AI Assisted Activities

  • ☐Use AI to help summarize domain documentation, service dependencies, or compliance requirements, but validate AI-generated domain knowledge through direct engagement with domain experts and system reviews.
  • ☐Have AI generate questions about domain constraints or ecosystem relationships for your infrastructure, then use those questions in conversations with domain experts to build deep understanding.
  • ☐Use AI to help draft dependency maps or service diagrams, but ensure team members review them with domain experts to verify accuracy and completeness.
  • ☐Have AI analyze past incidents or domain-related infrastructure issues, then discuss those insights with the team and domain experts to identify patterns and prevent similar problems.

Evidence of Progress

  • ☐You can point to the most fragile dependency for a user journey and the mitigation in place.
  • ☐Runbooks reference domain/policy constraints explicitly.

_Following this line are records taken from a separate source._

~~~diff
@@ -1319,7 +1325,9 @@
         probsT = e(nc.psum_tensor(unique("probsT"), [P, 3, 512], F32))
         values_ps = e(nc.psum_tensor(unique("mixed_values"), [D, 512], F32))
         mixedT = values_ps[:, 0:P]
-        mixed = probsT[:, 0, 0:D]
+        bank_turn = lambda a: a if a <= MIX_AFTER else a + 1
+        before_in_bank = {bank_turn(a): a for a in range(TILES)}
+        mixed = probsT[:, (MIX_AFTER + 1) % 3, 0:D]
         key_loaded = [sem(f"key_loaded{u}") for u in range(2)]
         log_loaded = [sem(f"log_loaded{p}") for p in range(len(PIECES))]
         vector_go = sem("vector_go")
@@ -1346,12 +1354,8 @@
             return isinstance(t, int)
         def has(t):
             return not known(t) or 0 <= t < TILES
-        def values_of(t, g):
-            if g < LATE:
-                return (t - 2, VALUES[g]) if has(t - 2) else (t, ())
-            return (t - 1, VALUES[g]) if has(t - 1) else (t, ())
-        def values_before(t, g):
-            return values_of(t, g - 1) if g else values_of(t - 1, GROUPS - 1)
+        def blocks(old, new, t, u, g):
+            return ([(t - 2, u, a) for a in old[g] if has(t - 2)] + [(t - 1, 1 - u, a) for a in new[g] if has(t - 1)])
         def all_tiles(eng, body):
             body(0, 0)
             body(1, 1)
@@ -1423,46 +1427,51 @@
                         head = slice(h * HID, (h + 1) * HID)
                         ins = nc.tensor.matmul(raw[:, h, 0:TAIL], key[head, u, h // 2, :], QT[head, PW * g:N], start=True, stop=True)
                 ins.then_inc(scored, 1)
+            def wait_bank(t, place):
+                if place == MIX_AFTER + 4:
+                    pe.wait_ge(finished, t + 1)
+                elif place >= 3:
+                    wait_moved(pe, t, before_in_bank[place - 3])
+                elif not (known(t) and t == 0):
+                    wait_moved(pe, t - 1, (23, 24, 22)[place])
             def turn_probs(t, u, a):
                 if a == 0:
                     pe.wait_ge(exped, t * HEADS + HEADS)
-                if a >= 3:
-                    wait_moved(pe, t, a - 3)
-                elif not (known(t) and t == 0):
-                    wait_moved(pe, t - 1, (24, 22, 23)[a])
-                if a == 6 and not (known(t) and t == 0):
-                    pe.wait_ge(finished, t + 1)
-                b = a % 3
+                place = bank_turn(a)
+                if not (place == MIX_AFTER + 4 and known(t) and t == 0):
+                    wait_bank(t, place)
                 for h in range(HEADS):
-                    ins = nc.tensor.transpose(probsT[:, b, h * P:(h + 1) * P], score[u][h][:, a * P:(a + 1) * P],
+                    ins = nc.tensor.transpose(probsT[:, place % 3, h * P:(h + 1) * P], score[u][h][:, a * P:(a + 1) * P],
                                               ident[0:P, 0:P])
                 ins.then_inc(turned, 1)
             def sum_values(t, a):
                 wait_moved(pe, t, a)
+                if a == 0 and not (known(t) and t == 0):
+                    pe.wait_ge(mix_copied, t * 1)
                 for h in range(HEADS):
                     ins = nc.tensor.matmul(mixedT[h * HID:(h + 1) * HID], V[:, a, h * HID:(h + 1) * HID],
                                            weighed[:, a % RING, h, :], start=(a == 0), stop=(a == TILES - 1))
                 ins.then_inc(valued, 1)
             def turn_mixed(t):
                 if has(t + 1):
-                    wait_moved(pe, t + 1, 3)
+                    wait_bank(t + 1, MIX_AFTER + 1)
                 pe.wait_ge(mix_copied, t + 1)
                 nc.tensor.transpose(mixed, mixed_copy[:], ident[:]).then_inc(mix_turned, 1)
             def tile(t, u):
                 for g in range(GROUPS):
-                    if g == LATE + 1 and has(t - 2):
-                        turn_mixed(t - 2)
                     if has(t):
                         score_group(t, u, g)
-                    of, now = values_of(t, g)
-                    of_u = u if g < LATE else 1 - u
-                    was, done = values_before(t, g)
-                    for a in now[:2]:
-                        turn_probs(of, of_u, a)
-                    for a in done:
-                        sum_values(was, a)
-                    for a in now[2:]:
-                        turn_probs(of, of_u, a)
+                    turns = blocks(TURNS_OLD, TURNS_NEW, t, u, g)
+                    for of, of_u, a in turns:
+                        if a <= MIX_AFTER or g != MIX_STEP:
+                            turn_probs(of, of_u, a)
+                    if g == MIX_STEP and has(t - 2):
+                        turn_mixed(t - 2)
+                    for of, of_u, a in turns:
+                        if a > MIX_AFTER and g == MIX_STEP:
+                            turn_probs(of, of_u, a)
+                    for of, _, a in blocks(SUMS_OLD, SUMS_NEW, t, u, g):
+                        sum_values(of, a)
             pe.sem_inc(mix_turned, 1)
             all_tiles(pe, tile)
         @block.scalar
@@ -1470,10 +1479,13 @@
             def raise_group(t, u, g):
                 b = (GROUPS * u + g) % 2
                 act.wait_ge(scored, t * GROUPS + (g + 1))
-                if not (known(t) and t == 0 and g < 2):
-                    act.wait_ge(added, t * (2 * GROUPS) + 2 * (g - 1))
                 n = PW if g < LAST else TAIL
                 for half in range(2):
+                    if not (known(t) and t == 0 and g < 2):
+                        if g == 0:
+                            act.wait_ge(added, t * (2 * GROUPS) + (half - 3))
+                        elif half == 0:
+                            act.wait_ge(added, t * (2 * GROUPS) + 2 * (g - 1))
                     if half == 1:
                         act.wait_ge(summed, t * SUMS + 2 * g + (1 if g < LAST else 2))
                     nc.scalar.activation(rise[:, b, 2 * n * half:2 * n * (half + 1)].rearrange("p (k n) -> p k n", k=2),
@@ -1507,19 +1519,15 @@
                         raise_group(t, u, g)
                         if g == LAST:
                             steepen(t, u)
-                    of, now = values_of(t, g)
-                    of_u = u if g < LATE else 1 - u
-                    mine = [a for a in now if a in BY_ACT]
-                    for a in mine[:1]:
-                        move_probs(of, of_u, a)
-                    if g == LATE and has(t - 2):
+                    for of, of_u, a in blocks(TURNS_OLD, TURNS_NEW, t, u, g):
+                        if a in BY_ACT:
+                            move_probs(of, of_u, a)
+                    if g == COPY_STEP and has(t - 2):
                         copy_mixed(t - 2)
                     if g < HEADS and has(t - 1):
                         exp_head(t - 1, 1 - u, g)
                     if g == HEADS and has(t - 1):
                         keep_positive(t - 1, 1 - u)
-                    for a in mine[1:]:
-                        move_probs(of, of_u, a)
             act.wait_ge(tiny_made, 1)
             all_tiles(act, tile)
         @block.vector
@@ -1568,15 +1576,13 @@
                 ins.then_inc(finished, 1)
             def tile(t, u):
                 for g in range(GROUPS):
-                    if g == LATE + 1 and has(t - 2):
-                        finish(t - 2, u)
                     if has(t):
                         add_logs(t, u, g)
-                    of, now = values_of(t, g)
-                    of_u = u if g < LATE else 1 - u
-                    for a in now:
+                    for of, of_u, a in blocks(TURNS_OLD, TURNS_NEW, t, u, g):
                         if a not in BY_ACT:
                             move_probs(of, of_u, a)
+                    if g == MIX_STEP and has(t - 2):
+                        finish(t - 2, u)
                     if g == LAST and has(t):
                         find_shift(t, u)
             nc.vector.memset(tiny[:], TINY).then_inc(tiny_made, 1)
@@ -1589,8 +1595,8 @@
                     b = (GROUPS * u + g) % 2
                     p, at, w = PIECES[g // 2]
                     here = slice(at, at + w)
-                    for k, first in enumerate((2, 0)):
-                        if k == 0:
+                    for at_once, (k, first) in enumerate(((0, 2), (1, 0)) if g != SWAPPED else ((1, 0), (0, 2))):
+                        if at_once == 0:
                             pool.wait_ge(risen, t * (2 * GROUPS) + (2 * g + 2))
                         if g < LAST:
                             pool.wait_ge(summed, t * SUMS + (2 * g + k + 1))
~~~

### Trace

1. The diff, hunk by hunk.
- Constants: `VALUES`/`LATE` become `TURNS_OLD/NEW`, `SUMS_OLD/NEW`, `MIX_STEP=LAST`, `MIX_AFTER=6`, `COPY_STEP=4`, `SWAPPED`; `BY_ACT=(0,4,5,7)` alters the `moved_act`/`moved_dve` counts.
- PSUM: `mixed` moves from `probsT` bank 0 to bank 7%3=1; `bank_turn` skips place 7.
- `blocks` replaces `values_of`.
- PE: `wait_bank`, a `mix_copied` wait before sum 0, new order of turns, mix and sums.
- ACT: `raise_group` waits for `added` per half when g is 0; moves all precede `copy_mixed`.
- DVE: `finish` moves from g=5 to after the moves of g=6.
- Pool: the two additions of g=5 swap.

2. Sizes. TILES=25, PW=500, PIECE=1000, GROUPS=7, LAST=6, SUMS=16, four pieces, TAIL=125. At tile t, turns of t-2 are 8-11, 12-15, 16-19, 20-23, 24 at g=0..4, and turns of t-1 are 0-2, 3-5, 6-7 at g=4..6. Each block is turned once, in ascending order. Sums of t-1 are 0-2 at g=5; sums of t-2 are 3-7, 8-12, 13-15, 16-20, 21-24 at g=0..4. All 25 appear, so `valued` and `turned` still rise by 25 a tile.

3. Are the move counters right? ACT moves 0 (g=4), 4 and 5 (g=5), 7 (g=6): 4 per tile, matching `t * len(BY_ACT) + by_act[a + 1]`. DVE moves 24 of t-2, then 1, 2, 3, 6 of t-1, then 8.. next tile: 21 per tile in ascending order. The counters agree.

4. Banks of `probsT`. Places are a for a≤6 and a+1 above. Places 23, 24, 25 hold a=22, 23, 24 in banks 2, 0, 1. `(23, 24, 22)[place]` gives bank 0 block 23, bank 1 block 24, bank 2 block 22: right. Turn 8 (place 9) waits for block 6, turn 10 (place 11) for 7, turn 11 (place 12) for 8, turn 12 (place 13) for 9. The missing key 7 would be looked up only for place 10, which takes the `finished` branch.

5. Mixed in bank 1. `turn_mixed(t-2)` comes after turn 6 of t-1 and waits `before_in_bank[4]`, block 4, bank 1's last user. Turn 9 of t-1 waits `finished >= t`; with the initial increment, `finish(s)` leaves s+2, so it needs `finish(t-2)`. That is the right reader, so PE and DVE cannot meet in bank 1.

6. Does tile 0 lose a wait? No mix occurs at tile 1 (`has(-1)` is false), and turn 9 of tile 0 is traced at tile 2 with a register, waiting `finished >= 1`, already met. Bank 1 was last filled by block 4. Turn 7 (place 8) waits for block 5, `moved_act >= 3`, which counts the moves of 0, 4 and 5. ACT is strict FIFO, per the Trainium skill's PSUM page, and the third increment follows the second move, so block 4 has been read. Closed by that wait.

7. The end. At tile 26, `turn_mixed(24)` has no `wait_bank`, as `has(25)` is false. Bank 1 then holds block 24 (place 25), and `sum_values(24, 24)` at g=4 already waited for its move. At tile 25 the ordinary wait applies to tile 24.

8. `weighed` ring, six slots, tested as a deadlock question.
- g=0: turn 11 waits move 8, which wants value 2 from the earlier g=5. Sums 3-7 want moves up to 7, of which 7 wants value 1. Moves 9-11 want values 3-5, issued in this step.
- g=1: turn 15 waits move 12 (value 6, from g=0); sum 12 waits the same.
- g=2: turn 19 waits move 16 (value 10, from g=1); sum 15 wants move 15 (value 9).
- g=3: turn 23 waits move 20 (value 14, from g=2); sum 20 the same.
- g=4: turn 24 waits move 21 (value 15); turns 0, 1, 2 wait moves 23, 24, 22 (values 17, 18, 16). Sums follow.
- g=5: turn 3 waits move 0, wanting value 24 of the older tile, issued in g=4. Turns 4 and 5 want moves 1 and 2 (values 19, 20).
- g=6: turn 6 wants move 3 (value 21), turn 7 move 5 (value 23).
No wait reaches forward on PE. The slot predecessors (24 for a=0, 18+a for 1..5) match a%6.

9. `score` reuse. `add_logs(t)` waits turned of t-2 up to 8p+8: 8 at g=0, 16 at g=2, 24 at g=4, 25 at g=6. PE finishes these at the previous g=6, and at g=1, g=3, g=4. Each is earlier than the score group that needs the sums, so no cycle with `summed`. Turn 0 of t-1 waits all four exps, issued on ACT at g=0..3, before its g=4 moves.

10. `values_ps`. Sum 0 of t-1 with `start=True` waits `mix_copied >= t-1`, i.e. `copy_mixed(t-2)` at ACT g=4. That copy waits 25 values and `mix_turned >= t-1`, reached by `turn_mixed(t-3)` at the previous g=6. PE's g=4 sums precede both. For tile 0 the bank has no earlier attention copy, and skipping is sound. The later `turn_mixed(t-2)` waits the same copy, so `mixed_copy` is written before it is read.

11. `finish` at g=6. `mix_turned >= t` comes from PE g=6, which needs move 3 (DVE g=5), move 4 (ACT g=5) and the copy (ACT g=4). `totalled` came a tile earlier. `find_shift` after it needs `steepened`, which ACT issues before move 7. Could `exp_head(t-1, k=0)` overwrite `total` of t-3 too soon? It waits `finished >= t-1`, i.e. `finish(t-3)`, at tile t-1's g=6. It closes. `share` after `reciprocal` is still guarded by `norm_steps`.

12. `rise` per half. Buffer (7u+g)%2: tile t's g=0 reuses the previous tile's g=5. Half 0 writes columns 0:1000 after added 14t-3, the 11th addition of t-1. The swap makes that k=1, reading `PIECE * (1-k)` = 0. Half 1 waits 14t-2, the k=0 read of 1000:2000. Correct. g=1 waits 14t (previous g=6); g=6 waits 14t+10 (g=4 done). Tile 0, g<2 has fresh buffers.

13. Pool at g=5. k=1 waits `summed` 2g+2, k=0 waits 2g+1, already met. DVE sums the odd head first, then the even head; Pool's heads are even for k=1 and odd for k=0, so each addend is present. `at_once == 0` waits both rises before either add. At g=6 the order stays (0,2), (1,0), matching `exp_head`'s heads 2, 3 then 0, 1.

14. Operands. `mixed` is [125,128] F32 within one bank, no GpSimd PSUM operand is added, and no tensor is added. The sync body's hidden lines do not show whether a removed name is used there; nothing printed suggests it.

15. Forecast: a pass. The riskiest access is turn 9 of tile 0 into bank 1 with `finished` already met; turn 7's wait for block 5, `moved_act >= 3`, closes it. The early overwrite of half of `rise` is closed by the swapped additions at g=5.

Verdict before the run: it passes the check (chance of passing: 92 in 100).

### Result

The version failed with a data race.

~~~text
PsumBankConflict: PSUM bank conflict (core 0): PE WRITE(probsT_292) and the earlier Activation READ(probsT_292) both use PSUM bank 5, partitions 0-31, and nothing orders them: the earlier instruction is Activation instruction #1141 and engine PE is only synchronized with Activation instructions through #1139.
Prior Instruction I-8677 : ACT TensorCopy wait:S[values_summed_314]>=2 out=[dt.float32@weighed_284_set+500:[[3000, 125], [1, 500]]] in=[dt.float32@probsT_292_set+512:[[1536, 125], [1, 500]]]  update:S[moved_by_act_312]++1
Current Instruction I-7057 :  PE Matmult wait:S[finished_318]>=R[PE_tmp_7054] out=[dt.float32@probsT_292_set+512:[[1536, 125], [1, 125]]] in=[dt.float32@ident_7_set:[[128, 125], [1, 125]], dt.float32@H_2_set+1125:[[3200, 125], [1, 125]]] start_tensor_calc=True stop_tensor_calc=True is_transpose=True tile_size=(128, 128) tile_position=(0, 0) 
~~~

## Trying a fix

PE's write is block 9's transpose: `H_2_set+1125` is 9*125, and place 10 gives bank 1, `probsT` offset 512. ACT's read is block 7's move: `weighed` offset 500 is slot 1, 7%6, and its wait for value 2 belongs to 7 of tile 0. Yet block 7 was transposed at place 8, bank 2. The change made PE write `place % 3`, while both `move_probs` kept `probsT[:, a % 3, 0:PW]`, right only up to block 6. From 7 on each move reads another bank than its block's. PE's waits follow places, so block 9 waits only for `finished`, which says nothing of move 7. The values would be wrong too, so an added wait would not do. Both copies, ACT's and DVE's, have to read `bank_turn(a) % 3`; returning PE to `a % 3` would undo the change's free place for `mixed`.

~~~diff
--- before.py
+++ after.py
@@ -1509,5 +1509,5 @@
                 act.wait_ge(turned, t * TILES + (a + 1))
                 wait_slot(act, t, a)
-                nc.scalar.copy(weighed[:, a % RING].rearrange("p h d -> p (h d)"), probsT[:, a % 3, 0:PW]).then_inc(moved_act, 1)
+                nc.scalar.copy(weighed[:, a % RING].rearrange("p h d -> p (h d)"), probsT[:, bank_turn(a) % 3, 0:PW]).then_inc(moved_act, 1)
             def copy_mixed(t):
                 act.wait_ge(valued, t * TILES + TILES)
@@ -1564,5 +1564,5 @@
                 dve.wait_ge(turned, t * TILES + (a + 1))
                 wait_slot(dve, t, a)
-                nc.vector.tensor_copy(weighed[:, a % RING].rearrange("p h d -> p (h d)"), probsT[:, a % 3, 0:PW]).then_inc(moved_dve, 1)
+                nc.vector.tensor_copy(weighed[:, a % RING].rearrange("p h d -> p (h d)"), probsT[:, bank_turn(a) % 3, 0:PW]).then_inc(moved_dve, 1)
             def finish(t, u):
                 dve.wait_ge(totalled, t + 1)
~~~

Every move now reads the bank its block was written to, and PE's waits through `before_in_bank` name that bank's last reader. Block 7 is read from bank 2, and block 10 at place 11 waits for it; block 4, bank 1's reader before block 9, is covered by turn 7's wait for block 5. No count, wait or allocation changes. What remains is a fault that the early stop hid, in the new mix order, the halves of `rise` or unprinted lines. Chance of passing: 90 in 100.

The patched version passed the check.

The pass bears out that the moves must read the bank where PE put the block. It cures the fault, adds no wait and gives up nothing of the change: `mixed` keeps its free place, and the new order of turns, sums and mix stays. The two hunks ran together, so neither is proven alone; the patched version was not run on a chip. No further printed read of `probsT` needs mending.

6) The Art of Storytelling

Translate infra work into user value.

πŸ’‘

Learn More

For more information and deeper understanding of this principle, refer to the 6) The Art of Storytelling section in the framework.

Workbook Activities (do now)

  • ☐Explain one reliability improvement as a user story: who is helped, what changed, and by how much.
  • ☐Create two summaries of an incident: technical (root cause) and user-facing (impact, prevention).
  • ☐Share a before/after narrative of a perf fix with charts and the user task it improved.
  • ☐Add a user quote or support snippet about reliability to your next ops update.
  • ☐Record a 60-second video explaining how this change protects a specific user journey.

AI Assisted Activities

  • ☐Use AI to help structure or draft infrastructure stories and incident summaries, but refine them with real user anecdotes, emotions, and personal observations from direct user interactions.
  • ☐Have AI generate different versions of infrastructure updates for different audiences (technical peers vs stakeholders), but ensure each version includes authentic human stories about real user impact.
  • ☐Use AI to help summarize infrastructure work in demos, but lead presentations with human stories about real users affected by reliability issues, using AI-generated summaries as supporting material.
  • ☐Have AI help draft runbooks or infrastructure documentation, but always include real user quotes, data points, or anecdotes that connect your infrastructure work to human impact.

Evidence of Progress

  • ☐Stakeholders can retell your infra updates in business terms.
  • ☐Teams cite your incident summaries to justify preventative work.